_Goal of the exercise_
Copy every line below that has the word "else" in it.

_Given information_
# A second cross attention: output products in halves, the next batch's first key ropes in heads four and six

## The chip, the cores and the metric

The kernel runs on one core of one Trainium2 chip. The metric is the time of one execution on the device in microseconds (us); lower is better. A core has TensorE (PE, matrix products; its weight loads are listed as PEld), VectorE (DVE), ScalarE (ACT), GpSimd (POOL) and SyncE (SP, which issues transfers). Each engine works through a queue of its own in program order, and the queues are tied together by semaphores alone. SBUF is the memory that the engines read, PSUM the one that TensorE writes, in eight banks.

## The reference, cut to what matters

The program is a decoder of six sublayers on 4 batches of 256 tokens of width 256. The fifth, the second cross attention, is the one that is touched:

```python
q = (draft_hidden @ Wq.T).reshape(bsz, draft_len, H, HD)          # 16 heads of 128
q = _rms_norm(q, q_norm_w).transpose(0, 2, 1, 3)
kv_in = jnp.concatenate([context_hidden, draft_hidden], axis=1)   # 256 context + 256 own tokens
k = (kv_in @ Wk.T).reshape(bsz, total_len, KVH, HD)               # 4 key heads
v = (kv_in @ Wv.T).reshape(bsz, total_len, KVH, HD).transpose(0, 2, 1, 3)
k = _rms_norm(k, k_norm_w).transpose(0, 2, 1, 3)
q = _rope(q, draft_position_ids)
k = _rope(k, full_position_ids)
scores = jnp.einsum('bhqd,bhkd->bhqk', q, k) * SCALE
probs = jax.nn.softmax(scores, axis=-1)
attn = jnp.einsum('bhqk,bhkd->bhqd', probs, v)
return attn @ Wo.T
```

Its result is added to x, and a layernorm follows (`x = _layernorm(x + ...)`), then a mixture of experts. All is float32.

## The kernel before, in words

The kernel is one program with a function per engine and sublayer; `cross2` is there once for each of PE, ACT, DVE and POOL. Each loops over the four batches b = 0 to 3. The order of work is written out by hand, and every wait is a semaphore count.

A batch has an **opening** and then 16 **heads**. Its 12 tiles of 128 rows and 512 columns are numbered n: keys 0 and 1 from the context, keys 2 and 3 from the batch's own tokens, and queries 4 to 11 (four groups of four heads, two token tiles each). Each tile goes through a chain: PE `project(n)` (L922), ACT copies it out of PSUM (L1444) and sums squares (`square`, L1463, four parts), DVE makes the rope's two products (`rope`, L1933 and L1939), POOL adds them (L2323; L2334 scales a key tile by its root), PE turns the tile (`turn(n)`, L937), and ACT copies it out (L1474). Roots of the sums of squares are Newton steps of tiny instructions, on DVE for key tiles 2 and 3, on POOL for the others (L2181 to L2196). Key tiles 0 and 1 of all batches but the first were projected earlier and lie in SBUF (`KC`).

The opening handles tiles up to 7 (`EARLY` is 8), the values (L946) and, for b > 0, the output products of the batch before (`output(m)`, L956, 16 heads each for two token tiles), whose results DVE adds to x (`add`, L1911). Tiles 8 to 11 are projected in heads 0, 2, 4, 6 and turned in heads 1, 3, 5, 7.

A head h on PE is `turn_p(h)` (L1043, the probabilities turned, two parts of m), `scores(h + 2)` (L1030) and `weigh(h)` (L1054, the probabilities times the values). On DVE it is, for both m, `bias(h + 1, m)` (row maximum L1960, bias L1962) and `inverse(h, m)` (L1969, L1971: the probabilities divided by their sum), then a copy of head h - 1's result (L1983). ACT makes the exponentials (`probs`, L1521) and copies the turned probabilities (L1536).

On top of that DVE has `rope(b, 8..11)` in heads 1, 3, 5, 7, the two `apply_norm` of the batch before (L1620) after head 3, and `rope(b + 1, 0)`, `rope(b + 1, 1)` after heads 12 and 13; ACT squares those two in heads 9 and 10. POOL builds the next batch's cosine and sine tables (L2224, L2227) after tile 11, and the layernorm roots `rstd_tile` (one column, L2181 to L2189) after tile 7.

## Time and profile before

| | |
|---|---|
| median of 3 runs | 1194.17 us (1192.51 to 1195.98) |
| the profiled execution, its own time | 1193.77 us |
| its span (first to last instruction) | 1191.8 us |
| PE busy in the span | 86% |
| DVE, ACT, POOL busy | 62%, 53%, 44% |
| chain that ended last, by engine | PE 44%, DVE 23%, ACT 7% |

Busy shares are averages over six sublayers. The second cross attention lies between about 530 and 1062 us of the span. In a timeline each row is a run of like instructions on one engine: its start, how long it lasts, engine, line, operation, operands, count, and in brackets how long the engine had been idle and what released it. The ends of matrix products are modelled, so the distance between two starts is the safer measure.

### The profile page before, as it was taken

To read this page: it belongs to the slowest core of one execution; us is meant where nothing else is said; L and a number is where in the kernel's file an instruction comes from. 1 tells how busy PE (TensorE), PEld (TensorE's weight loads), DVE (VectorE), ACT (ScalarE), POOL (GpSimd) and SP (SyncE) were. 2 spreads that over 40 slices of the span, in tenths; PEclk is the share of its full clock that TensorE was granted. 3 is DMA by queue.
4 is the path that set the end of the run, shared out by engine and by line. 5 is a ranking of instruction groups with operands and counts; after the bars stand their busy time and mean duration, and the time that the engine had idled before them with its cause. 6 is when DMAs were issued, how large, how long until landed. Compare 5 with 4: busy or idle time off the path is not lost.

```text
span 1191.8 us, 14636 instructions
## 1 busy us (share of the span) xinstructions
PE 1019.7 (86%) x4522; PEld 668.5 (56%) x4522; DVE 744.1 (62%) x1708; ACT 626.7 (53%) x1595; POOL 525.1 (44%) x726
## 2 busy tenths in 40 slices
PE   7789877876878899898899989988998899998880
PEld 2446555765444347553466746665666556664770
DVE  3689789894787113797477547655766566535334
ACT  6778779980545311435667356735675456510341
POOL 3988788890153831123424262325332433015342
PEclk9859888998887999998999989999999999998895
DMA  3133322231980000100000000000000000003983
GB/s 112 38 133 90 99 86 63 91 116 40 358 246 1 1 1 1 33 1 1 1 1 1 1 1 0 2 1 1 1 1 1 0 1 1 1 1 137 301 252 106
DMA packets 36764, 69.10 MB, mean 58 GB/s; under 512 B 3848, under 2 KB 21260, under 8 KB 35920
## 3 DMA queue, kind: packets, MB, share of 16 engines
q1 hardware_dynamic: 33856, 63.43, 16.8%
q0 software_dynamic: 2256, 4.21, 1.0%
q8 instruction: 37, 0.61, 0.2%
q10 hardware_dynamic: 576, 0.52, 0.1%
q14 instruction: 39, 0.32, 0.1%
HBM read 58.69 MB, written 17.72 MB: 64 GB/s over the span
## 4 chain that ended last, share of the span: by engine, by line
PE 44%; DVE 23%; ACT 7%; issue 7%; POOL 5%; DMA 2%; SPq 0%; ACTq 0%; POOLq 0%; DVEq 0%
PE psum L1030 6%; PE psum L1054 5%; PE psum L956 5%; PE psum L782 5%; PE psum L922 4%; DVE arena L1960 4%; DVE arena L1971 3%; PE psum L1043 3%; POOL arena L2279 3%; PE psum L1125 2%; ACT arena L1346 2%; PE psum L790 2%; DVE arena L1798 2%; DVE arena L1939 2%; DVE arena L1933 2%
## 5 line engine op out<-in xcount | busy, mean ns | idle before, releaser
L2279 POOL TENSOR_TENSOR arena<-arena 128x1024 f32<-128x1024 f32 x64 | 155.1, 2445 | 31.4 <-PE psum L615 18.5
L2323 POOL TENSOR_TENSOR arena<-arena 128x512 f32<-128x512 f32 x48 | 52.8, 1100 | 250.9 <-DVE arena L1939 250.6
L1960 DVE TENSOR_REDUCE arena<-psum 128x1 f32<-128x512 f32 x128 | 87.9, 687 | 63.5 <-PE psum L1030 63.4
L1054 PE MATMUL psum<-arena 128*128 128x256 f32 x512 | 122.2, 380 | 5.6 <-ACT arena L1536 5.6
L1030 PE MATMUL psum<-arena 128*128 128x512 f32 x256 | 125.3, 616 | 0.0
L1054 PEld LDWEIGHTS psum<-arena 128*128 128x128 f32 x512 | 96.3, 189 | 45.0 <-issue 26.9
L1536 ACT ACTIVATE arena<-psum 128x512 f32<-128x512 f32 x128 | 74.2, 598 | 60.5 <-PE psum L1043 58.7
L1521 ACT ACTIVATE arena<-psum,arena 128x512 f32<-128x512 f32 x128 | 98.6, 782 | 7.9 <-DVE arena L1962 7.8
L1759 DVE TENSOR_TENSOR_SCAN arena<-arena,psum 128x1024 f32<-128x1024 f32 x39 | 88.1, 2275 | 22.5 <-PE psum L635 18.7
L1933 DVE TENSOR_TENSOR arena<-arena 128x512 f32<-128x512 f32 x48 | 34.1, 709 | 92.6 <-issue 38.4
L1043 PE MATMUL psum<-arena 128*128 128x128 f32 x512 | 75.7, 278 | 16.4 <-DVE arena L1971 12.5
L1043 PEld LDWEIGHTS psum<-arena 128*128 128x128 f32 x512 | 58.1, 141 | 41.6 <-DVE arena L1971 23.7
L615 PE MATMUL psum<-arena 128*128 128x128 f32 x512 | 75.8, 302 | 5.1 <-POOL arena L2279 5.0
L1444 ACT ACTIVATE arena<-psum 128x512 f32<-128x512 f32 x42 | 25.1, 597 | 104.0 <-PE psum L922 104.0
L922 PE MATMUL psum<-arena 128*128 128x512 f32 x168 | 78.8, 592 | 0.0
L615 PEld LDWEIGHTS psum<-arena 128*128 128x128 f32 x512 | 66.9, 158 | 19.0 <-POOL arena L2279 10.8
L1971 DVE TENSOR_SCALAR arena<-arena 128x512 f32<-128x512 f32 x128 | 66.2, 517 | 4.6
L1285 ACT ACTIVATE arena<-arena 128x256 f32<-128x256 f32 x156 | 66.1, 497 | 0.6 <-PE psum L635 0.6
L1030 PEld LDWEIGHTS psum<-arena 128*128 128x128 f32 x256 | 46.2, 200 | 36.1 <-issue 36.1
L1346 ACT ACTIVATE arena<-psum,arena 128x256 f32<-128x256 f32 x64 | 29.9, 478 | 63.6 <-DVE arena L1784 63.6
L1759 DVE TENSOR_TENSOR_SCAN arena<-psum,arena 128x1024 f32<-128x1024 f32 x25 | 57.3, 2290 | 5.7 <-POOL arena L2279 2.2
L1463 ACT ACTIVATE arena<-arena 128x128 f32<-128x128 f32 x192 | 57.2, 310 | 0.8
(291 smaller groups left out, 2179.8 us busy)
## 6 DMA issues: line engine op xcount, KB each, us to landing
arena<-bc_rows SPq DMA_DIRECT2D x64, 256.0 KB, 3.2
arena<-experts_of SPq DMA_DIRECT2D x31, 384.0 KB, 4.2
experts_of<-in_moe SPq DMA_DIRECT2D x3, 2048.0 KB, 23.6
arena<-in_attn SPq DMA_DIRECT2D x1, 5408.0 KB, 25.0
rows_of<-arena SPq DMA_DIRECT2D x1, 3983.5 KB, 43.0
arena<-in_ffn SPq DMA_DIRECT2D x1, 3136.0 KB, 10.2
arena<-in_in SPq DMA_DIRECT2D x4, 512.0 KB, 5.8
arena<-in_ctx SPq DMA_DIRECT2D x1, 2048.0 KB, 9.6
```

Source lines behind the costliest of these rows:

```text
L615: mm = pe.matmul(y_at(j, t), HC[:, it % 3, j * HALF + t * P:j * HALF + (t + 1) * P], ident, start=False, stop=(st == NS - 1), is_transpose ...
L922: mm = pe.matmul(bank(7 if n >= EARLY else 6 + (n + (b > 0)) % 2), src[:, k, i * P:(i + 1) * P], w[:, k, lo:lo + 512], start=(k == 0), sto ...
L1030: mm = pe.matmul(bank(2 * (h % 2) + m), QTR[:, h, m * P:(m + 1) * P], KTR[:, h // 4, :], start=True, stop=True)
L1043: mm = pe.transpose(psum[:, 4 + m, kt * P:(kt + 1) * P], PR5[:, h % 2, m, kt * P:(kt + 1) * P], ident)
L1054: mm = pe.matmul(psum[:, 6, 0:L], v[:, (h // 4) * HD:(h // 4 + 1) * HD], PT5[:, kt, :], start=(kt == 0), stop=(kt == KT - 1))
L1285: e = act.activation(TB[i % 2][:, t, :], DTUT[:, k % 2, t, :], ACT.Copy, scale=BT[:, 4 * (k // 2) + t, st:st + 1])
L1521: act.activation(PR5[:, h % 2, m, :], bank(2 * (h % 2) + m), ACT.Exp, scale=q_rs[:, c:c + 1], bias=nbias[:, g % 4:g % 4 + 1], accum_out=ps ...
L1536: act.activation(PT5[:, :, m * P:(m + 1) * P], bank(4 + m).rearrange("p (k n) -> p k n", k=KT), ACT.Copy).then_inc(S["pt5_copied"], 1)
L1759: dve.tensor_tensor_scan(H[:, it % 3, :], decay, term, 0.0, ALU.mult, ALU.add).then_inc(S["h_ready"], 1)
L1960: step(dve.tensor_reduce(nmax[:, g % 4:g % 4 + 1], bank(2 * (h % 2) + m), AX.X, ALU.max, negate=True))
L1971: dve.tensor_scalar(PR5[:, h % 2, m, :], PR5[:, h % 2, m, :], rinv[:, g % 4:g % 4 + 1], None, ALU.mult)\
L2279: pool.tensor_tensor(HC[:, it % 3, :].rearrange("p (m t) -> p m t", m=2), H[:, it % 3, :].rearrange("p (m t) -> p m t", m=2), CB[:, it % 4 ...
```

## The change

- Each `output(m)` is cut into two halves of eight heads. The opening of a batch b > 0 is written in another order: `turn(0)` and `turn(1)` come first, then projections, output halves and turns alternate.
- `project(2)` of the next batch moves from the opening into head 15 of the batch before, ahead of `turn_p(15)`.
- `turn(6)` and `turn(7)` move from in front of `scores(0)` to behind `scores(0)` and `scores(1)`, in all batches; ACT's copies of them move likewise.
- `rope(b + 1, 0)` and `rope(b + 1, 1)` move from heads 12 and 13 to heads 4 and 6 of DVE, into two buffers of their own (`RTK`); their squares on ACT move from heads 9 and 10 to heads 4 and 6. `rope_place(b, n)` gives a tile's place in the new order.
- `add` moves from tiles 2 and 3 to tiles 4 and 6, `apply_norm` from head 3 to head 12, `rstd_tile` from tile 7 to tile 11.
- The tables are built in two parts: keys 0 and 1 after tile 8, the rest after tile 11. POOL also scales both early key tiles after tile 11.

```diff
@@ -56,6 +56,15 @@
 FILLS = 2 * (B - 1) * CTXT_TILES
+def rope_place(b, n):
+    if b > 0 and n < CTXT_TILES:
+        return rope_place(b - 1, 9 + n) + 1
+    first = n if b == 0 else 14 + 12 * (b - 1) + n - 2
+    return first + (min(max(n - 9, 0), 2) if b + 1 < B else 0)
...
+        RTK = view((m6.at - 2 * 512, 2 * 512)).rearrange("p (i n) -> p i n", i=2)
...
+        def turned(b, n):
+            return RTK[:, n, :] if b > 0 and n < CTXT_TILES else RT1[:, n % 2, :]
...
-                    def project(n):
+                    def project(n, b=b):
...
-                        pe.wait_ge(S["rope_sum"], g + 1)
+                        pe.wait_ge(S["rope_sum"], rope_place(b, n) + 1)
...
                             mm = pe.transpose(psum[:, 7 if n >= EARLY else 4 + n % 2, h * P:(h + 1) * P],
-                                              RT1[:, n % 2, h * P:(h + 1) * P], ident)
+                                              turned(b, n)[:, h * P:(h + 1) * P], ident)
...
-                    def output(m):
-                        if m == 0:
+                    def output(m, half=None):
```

_Answer to the exercise_
To read this page: it belongs to the slowest core of one execution; us is meant where nothing else is said; L and a number is where in the kernel's file an instruction comes from. 1 tells how busy PE (TensorE), PEld (TensorE's weight loads), DVE (VectorE), ACT (ScalarE), POOL (GpSimd) and SP (SyncE) were. 2 spreads that over 40 slices of the span, in tenths; PEclk is the share of its full clock that TensorE was granted. 3 is DMA by queue.
L922: mm = pe.matmul(bank(7 if n >= EARLY else 6 + (n + (b > 0)) % 2), src[:, k, i * P:(i + 1) * P], w[:, k, lo:lo + 512], start=(k == 0), sto ...
+    first = n if b == 0 else 14 + 12 * (b - 1) + n - 2
+    return first + (min(max(n - 9, 0), 2) if b + 1 < B else 0)
+            return RTK[:, n, :] if b > 0 and n < CTXT_TILES else RT1[:, n % 2, :]
                             mm = pe.transpose(psum[:, 7 if n >= EARLY else 4 + n % 2, h * P:(h + 1) * P],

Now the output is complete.